__Work to be completed__
Pull every line with the word "check" out of the entries below.

__Given entries__

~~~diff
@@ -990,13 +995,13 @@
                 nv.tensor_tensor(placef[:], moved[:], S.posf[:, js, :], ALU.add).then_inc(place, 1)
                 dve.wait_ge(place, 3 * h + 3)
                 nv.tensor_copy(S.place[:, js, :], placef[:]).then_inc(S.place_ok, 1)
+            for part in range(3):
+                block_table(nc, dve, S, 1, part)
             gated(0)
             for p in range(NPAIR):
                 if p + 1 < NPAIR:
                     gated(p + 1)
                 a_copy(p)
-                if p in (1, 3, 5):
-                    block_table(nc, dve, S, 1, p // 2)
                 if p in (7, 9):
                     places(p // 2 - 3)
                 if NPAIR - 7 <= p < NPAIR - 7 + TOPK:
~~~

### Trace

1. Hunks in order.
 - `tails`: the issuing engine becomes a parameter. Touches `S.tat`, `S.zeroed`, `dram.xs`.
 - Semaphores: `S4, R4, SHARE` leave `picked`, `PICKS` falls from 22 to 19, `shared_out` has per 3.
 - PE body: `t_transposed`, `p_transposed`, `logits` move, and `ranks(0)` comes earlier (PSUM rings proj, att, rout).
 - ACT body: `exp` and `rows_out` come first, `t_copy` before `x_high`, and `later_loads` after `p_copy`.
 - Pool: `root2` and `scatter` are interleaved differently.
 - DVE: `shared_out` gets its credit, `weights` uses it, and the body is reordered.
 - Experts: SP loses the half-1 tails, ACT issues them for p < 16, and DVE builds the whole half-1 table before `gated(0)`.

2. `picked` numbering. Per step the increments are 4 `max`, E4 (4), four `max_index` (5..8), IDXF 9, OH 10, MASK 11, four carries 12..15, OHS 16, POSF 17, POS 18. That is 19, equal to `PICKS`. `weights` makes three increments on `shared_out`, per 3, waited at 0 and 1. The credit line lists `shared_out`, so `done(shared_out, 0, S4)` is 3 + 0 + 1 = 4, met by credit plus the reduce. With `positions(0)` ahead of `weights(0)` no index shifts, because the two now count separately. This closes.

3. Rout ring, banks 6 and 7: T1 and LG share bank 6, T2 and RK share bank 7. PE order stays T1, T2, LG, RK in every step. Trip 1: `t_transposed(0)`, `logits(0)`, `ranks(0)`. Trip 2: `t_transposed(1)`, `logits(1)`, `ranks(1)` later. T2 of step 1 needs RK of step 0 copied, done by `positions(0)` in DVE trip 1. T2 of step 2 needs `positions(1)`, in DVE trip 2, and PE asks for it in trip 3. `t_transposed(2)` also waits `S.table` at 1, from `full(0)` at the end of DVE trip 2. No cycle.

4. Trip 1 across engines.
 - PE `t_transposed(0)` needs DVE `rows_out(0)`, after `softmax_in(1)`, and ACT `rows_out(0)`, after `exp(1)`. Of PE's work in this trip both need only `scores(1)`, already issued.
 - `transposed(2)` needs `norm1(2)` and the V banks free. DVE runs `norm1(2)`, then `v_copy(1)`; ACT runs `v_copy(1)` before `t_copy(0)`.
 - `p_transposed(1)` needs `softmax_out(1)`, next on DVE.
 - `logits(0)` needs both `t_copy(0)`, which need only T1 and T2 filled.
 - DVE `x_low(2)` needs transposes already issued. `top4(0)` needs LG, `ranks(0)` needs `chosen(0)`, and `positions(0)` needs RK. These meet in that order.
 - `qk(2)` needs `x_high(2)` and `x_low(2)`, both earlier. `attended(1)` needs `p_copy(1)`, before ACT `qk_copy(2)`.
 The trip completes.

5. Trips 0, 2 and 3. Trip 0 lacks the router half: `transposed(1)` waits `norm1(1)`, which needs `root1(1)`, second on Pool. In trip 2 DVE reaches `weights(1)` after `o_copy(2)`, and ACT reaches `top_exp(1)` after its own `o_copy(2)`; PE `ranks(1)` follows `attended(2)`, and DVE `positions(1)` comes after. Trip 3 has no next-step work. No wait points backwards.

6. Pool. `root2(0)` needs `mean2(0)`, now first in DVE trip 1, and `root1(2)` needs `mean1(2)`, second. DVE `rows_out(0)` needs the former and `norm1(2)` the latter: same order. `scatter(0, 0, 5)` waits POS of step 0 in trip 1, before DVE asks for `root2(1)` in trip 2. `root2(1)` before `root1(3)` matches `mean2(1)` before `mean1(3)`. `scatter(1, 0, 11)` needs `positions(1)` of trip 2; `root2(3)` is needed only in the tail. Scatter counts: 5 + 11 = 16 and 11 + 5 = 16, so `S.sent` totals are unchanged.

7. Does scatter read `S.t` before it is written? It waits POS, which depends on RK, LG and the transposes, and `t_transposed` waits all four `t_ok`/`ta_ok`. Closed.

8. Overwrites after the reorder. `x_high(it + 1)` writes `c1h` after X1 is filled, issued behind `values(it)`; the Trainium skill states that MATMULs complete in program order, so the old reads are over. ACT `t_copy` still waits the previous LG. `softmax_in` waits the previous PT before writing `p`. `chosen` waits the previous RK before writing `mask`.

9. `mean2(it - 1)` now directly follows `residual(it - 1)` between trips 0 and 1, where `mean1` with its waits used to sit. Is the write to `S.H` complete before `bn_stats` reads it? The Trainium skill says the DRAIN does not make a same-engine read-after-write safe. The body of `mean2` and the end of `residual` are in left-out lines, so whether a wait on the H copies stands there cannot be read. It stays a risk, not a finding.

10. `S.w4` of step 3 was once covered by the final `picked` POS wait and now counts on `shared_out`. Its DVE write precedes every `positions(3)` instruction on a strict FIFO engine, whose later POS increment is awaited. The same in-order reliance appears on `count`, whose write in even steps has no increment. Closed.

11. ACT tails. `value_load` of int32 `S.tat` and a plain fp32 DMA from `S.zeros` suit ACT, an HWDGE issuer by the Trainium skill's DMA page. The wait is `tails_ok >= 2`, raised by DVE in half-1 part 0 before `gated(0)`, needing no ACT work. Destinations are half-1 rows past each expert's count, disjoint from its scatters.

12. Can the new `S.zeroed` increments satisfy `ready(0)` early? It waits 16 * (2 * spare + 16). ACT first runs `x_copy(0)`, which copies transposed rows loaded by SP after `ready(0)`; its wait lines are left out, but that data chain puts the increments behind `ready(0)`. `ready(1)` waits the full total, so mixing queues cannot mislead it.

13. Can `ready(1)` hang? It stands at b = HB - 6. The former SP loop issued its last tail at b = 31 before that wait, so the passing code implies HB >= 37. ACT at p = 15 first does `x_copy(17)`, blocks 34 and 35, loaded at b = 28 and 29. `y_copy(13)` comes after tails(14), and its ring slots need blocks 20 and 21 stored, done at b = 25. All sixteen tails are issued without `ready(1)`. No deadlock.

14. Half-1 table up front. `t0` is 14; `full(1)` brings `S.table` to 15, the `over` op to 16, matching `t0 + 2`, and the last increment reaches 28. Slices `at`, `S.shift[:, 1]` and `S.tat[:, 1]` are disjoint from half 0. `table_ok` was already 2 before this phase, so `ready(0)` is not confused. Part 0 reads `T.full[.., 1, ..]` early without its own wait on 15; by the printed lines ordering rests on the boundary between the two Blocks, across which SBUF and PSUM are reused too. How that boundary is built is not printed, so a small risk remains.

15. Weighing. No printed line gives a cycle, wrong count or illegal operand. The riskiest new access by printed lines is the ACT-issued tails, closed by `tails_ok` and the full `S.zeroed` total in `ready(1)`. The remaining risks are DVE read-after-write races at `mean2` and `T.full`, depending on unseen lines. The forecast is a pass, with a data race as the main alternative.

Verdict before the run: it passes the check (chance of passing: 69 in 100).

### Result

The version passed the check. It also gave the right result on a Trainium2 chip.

__Exercise result__
Verdict before the run: it passes the check (chance of passing: 69 in 100).
The version passed the check. It also gave the right result on a Trainium2 chip.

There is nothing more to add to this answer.